Normality assumptions matter more for prediction and tolerance than for confidence intervals for :math:`\mu`. For moderate to large :math:`n`, the confidence interval for :math:`\mu` can be approximately valid under mild non-Normality because of averaging, whereas prediction and tolerance statements concern individual-level behavior and distribution tails. When the Normal model is not defensible, prediction and tolerance results can be misleading, especially for high coverage targets (such as :math:`p=0.99`).

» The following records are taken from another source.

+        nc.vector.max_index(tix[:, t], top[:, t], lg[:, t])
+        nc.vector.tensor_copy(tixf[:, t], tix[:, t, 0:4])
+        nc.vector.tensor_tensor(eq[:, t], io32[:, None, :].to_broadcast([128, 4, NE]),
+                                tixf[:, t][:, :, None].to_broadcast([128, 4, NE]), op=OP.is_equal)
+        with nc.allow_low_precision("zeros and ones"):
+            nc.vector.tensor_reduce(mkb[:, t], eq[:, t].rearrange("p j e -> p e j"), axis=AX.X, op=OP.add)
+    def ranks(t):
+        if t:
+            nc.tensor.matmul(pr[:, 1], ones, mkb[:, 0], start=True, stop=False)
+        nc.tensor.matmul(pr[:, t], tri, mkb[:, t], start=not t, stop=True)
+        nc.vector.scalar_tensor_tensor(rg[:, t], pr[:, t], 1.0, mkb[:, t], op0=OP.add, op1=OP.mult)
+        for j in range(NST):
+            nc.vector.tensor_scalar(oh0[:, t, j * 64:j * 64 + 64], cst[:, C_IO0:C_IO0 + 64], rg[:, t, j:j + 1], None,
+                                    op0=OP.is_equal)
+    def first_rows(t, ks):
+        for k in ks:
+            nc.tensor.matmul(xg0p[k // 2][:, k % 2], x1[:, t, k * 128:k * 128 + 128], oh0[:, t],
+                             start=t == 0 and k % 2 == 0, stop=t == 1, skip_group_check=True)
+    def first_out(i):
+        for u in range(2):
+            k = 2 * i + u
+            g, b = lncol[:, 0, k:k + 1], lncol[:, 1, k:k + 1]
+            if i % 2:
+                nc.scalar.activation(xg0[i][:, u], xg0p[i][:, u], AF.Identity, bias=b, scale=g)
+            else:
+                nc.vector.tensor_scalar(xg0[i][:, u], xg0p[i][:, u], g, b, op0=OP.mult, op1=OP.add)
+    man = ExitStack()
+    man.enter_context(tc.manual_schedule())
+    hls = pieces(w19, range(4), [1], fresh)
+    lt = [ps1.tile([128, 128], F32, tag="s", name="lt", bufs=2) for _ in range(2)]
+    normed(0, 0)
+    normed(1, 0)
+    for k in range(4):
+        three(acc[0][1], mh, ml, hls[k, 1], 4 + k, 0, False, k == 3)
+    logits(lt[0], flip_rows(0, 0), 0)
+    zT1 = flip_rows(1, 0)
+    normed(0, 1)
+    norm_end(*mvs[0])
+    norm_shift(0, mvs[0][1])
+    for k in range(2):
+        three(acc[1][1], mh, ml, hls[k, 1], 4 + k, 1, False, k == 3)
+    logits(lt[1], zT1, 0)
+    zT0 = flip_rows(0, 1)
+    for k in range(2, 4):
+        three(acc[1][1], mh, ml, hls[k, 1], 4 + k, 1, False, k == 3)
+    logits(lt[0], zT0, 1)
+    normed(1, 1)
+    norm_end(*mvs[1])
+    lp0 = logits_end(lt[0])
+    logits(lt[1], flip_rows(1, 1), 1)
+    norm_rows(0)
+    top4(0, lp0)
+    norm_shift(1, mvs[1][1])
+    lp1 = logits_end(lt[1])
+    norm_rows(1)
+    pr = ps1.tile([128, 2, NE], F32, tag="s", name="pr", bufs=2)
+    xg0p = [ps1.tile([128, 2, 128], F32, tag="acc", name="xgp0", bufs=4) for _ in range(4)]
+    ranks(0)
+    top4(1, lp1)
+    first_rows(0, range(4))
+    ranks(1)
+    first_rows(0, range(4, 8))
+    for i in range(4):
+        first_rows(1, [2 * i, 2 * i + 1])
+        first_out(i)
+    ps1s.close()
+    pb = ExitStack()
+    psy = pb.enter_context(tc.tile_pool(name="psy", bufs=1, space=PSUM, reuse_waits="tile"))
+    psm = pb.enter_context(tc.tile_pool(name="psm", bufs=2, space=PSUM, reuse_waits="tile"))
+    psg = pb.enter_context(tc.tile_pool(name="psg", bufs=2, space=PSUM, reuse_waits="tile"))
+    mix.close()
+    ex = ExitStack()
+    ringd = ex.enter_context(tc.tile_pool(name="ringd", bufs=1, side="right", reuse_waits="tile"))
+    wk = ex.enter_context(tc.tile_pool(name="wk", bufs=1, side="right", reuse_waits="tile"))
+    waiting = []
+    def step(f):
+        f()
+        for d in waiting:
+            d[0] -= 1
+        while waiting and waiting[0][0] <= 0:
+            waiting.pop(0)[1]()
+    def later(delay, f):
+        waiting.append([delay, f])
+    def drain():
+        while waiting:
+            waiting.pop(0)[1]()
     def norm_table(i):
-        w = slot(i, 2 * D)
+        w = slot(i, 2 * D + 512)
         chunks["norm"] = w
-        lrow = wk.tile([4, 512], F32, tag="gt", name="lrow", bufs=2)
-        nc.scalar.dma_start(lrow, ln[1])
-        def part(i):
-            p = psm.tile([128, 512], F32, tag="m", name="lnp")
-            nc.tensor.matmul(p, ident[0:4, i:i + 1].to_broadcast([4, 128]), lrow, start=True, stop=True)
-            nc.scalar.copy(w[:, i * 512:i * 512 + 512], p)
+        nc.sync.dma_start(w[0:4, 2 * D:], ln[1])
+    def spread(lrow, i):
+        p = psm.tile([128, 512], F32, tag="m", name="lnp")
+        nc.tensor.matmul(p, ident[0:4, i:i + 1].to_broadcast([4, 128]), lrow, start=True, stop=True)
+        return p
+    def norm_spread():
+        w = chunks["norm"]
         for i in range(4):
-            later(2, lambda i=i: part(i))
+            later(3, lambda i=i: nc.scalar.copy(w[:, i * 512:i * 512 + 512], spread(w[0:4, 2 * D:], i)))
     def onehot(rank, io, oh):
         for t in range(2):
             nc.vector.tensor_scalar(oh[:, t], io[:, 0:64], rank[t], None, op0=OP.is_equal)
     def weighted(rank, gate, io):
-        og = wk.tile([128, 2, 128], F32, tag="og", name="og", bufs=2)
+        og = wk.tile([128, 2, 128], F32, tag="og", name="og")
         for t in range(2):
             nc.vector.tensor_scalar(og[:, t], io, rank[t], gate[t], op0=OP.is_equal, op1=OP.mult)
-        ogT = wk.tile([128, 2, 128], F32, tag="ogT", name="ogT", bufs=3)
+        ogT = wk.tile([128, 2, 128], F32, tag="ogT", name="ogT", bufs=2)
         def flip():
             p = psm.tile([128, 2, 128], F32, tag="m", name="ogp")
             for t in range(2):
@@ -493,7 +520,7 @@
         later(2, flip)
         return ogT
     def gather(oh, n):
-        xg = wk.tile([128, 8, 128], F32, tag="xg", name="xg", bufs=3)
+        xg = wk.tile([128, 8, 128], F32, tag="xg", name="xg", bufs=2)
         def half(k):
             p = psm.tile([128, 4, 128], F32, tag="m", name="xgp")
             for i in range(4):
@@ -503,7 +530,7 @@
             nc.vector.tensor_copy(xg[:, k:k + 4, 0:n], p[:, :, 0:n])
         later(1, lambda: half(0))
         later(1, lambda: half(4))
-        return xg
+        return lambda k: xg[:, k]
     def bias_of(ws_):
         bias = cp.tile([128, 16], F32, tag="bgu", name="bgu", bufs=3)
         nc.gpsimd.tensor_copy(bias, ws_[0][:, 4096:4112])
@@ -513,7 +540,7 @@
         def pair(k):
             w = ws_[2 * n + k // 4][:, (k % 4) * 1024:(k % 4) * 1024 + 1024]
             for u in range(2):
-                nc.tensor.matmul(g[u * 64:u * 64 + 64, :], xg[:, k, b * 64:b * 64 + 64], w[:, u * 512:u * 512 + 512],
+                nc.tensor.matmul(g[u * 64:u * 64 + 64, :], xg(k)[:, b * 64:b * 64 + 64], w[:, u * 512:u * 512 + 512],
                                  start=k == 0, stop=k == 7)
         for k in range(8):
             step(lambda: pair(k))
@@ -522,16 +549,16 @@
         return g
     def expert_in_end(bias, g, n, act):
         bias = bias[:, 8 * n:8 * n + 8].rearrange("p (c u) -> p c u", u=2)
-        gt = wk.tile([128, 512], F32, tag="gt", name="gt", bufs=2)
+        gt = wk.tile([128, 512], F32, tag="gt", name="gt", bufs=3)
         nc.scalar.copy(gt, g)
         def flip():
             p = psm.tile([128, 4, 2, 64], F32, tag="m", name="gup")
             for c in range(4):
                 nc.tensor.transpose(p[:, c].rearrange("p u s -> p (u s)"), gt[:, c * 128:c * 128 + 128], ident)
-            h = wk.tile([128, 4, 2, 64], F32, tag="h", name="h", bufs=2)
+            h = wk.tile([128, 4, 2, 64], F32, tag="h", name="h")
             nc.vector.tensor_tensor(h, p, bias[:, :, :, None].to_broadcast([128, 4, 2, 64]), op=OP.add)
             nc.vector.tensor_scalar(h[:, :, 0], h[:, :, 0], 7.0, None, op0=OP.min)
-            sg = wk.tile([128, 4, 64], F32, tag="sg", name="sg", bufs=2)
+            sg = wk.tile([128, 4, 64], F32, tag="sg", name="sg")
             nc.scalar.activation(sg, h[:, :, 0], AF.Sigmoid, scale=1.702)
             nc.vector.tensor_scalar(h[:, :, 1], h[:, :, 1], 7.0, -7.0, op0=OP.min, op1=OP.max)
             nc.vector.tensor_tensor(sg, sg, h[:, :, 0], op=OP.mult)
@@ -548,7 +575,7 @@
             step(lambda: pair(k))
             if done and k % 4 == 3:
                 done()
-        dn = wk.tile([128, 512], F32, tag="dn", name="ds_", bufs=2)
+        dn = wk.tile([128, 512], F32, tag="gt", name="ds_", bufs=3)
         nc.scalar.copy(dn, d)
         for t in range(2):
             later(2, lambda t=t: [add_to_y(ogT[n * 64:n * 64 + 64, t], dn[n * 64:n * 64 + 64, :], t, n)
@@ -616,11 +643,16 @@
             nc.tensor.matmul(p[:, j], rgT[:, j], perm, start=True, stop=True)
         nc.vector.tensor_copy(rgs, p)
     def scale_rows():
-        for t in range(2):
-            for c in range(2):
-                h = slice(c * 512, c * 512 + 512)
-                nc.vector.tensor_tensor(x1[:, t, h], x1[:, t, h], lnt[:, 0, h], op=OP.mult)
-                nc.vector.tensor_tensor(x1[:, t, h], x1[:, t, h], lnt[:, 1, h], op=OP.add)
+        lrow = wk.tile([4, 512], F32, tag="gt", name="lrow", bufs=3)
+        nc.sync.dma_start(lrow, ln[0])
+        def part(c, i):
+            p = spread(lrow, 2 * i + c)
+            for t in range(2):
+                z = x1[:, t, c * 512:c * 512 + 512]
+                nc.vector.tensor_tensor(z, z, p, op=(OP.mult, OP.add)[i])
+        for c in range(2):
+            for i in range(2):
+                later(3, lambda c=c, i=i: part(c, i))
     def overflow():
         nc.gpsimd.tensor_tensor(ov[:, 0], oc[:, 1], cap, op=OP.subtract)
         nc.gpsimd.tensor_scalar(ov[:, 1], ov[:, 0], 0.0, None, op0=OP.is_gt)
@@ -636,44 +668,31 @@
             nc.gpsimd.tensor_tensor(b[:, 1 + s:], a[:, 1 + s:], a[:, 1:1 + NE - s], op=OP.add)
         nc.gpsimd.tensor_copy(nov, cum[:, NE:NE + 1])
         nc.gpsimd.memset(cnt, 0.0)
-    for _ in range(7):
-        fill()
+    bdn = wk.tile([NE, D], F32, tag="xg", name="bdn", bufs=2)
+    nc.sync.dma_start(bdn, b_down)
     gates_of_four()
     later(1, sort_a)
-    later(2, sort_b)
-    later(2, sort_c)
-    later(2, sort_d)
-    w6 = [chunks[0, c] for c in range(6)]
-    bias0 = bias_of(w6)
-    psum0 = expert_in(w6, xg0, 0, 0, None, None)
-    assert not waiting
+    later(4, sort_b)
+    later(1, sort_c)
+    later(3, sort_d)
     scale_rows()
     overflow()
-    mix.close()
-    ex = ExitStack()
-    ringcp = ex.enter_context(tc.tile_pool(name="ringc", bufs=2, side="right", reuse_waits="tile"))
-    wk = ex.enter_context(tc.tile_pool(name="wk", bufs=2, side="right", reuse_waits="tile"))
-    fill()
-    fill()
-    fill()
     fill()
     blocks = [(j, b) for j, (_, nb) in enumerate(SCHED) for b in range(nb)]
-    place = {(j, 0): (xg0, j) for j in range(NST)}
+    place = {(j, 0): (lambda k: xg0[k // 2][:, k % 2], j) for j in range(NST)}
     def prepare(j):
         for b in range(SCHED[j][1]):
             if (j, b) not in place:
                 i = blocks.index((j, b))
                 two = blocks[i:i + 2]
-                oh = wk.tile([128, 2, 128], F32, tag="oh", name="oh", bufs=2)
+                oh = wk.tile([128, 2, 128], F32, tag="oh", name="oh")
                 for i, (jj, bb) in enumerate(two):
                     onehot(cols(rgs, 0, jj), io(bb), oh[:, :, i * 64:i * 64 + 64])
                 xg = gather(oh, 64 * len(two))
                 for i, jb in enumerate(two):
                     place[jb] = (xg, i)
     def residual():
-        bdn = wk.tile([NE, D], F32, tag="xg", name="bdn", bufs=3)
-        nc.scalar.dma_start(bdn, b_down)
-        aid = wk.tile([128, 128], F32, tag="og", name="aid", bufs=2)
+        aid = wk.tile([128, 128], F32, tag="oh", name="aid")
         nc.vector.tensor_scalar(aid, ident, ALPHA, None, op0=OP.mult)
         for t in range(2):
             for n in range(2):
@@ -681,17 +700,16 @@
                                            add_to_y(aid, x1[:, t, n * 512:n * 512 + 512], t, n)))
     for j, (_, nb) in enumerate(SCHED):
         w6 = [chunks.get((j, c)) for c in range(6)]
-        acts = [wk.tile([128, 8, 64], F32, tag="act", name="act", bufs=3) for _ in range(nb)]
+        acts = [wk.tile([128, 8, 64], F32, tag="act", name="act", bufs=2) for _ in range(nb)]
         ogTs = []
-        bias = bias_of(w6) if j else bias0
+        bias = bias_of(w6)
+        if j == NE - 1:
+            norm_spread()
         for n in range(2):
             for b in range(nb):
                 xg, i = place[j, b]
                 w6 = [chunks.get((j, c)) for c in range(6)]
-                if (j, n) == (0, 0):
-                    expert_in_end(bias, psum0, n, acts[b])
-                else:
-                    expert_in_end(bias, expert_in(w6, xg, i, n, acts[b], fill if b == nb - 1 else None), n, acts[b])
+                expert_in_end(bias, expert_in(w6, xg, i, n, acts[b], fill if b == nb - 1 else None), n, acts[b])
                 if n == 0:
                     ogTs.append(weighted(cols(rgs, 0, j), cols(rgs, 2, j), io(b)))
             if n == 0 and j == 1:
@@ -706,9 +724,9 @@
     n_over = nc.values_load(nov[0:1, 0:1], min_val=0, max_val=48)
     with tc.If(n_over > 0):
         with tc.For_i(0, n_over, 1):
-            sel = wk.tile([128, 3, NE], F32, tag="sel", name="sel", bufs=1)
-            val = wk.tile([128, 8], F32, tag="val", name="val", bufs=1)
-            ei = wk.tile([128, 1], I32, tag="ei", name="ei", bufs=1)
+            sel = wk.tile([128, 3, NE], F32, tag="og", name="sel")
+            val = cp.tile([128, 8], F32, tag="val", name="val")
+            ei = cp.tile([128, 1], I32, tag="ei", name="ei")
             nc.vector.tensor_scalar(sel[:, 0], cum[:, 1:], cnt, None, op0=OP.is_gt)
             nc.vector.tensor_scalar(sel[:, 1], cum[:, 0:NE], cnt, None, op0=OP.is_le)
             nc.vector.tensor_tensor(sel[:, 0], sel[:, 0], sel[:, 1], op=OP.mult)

A notation error that causes real confusion is mixing the meanings of :math:`\alpha`, :math:`p`, and :math:`\gamma`. In this module, :math:`\alpha` controls the confidence level of a confidence or prediction interval, while :math:`p` is the intended population content of a tolerance interval and :math:`\gamma` is the tolerance failure probability. Reports should state both :math:`p` and :math:`1-\gamma` explicitly to avoid ambiguous claims.
7.5 Summary
-----------
Confidence intervals estimate parameters, prediction intervals forecast a single future value, and tolerance intervals describe where most of the population lies. Under Normal sampling with unknown :math:`\sigma`, the prediction interval uses :math:`\bar{x}\pm t_{\alpha/2,n-1}s\sqrt{1+1/n}`, which remains wide because individual outcomes remain variable. Tolerance intervals use :math:`\bar{x}\pm ks` with a factor :math:`k` chosen to guarantee content :math:`p` with confidence :math:`1-\gamma`.
For engineering communication, interval choice must match the requirement statement. If the requirement is expressed in terms of long-run proportions meeting specifications, tolerance bounds are the correct reporting tool. Clear reporting includes the interval type, the target (mean, next value, or population content), and the associated probability statement.